Nunca había pensado, durante años y años de trabajo, que cuando cruzaba una frontera y entraba en una revolución, a mi lado – muchas y aterrorizadas por la angustia – había otras personas. Los verdaderos rehenes, mi familia. Que ha pagado un precio tremendo, muy superior al que he pagado yo. Tengo hacia ellos una responsabilidad. La segunda y última vez que llamé, mi hija pequeña me hizo una pregunta terrible: “Papá, ¿cuándo vuelves a casa?”. Le dije: “No lo sé, porque no depende de mí, pero ciertamente volveré porque tengo que pediros perdón”».
Cuento lo que veo
«Me temo que Siria es uno de esos países que están a punto de salir de la Historia. Cuando no hablas de un país y no sabes qué sucede allí, sale de la Historia. Es lo que sucedió con Somalia. Tengo la intuición de que en Siria va a suceder lo mismo, que ya ha sucedido.
El periodismo que yo hago, para tener sentido, exige estar en el lugar donde se desenvuelven para bien o para mal los acontecimientos y los hombres de los que hablo. Si no estoy allí, no tengo derecho a hablar de esos hombres ni de sus historias. Porque no son mías. No es honesto. No sólo por los que me leen y me pueden preguntar: ¿pero tú dónde estabas? Ante todo, no lo es por aquellos de los que hablo. Con ellos tengo un deber moral. Para que no puedan decirme: ¿quién te ha atribuido el derecho a decir quién soy yo y qué hago si tú no estabas ahí? Entonces, si ya no puedo ir a Siria, ya no escribiré de Siria, porque no es honesto contar lo que no se ve».
La profundidad del odio
«En 152 días sólo me encontré con una persona que tuvo conmigo un gesto de caridad y de piedad: el soldado herido que me dio su teléfono para llamar a mi mujer.
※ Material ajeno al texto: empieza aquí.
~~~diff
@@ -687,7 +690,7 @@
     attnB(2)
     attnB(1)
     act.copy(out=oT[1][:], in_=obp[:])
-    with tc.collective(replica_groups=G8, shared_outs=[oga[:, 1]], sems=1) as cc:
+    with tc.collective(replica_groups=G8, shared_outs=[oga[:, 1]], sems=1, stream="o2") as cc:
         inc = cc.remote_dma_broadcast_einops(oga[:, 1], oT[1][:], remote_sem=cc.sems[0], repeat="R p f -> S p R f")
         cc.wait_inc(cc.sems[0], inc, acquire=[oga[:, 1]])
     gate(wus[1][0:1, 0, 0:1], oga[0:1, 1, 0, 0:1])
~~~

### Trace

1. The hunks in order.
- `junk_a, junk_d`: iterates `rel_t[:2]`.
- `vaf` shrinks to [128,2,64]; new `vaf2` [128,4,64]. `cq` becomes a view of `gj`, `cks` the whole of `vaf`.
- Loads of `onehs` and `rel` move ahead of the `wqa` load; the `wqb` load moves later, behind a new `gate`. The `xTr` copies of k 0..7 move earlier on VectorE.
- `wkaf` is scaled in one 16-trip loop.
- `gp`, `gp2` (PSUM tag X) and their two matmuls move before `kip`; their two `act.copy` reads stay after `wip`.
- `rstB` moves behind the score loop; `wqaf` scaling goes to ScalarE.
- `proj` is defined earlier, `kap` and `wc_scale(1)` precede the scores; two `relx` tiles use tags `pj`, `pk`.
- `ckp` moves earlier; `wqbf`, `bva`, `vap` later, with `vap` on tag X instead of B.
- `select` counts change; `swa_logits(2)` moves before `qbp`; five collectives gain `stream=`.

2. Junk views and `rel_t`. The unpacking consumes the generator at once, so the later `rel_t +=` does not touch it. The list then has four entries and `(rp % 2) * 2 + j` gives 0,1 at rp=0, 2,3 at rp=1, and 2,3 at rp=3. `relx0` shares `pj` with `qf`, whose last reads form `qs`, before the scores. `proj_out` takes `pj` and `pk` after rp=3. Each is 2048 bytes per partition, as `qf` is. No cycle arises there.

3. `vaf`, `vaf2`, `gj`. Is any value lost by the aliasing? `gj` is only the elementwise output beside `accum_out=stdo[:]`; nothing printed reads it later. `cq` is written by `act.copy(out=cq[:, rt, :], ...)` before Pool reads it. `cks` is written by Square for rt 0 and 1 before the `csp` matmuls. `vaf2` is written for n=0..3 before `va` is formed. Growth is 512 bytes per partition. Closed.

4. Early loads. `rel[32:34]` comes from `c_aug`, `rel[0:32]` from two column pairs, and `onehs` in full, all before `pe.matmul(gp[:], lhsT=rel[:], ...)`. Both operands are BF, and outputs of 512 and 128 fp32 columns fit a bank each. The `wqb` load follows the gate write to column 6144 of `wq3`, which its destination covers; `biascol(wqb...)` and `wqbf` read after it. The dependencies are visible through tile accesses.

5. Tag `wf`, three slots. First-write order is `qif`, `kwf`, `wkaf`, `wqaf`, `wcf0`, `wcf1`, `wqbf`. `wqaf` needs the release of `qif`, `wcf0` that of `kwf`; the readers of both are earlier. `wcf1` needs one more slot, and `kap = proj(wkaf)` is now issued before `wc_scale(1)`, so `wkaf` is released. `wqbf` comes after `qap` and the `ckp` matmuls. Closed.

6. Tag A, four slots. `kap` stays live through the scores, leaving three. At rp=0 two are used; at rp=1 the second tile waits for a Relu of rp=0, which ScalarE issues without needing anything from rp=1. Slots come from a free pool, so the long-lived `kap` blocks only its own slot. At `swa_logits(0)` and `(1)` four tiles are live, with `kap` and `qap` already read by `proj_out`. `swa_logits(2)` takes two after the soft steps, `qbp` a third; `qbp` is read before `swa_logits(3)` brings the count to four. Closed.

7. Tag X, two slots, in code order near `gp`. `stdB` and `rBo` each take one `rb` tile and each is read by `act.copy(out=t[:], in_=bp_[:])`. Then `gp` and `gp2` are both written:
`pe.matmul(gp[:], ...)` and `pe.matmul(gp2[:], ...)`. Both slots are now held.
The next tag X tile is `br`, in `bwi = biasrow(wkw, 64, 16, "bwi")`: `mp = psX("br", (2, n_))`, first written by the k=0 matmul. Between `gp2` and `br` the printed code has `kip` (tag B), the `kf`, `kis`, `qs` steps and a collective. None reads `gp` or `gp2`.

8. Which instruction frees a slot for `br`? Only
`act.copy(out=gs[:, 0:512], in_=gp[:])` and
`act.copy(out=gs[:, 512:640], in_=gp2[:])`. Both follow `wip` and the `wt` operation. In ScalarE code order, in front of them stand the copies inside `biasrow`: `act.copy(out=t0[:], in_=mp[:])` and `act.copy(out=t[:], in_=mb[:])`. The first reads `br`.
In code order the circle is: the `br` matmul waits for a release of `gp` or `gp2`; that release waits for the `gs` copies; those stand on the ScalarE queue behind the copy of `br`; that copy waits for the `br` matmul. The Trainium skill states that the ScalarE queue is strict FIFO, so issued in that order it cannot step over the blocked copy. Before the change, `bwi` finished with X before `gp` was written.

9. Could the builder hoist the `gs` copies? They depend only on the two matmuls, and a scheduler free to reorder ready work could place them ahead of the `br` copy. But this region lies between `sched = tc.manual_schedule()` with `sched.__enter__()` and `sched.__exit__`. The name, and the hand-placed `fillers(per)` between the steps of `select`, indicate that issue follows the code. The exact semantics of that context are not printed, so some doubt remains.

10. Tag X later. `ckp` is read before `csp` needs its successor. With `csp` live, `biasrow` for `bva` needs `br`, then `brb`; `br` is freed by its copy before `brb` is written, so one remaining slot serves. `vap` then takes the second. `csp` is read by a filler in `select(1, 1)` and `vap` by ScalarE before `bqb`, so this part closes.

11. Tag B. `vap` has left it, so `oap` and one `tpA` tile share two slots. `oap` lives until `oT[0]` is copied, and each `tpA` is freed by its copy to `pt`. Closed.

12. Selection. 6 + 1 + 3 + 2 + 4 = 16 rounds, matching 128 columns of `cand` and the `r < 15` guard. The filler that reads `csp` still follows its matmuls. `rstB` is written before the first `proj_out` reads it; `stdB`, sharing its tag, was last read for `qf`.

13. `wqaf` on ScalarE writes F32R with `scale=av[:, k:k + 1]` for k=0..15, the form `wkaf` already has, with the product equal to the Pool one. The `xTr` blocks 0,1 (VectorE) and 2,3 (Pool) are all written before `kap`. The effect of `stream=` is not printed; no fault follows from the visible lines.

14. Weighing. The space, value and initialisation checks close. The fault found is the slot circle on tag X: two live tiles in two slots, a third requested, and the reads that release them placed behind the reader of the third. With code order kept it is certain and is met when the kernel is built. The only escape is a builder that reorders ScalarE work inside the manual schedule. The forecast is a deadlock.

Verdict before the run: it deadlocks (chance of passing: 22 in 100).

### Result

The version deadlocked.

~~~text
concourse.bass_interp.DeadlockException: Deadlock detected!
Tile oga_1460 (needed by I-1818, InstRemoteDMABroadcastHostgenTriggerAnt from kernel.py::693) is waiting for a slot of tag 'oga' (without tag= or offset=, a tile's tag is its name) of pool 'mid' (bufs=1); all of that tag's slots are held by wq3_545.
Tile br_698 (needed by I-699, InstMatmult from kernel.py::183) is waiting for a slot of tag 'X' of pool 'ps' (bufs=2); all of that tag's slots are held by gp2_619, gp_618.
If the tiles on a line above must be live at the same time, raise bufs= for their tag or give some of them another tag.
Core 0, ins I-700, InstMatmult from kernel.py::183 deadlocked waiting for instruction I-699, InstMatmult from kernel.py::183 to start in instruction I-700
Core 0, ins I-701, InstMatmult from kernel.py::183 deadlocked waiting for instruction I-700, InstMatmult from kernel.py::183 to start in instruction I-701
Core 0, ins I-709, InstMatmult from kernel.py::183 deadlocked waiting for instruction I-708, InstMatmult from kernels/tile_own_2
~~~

Pero puedo dar una explicación a esto, porque la profundidad, la amplitud y el carácter extranjero de la guerra y de la violencia que todos los sirios – todos – sufren de dos años a esta parte ha arrancado de su piel la compasión, la piedad, el remordimiento. Hoy en Siria ya no es posible sentir piedad por otro ser humano que sufre, tenderle la mano y decirle: “Amigo, hermano, compañero, extranjero, te tiendo la mano, te digo: ánimo, saldrás adelante”. Yo no pedía que alguien me liberase, sencillamente que alguien me dijera: “Sabemos que eres amigo nuestro. La situación me obliga a hacer esto, pero yo estoy contigo”. Un ser humano con otro ser humano. Hoy en Siria el odio encarnecido es lo único que sostiene la vida. Y el carácter complejo y terrible de esta historia está en la totalidad de esta condición permanente de dolor, que lleva a los sirios a comportarse como lo hacen».
En casa
«Recuperar mi vida no es nada extraordinario, es realizar gestos sencillos. Mi secuestro era justo lo contrario: no poder hacer nada de lo que es cotidiano. He descubierto el valor inmenso, indescriptible, de las cosas banales. Como beber un vaso de agua, abrir una puerta y salir, el sabor de una galleta… No sentir el ruido de la artillería: qué extraordinaria sensación de libertad y de vida».